━━━━━ DATA TO PROCESS ━━━━━
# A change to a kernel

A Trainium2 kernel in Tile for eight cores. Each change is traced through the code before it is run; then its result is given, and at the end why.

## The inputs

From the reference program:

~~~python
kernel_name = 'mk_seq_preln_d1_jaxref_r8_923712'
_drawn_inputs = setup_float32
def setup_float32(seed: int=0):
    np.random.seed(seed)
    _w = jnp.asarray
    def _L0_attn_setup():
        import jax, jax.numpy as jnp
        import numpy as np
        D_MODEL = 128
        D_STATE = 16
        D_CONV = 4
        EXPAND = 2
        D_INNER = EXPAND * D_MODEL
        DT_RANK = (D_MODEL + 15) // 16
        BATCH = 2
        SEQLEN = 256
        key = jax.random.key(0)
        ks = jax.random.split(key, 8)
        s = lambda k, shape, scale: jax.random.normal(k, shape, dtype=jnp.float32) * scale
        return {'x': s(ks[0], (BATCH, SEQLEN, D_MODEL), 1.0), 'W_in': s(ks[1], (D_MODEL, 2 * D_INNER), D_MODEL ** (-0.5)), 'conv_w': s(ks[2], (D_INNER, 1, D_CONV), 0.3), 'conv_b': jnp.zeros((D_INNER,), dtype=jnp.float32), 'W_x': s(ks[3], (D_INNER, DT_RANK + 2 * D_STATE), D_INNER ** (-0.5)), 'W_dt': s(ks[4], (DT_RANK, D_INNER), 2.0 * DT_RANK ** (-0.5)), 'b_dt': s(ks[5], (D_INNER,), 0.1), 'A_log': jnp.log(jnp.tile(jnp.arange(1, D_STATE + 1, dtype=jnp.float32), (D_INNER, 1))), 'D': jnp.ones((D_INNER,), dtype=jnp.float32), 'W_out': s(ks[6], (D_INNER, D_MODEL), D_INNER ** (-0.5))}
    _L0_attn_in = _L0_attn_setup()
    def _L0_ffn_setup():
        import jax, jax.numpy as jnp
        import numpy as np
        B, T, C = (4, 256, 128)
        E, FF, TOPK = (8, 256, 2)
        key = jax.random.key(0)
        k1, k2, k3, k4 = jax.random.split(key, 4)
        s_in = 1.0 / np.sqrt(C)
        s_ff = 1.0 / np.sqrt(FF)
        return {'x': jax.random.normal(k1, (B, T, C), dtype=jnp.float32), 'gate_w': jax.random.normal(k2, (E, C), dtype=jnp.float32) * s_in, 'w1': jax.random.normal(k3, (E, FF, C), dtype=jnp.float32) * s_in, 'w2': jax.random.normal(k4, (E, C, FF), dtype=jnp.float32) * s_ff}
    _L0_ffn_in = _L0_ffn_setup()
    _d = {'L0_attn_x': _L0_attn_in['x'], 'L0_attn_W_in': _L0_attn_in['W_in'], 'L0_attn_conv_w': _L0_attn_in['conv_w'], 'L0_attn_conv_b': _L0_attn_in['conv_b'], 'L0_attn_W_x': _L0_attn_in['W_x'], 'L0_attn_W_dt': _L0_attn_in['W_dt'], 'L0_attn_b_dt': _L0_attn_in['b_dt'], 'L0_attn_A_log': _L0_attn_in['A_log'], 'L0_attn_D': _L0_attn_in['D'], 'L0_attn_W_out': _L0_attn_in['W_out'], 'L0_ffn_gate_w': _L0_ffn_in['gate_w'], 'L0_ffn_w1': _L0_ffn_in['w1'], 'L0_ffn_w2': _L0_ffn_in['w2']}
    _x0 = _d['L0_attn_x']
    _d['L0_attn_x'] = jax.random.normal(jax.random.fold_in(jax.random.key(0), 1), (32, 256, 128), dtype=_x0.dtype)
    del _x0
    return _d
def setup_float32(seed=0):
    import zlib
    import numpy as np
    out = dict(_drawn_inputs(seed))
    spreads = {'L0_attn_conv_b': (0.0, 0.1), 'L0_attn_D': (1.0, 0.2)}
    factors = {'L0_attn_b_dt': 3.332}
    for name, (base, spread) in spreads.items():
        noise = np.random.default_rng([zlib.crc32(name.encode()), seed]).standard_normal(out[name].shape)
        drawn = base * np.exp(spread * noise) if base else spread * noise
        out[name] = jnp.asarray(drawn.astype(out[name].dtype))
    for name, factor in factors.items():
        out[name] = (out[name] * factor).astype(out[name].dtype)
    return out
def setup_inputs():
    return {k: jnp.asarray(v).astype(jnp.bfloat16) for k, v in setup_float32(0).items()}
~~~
━━━━━
WHAT THE TASK ASKS
Single out each line of the records above with the string "split" in it, and copy it.

SOLUTION TO THIS TASK
        ks = jax.random.split(key, 8)
        k1, k2, k3, k4 = jax.random.split(key, 4)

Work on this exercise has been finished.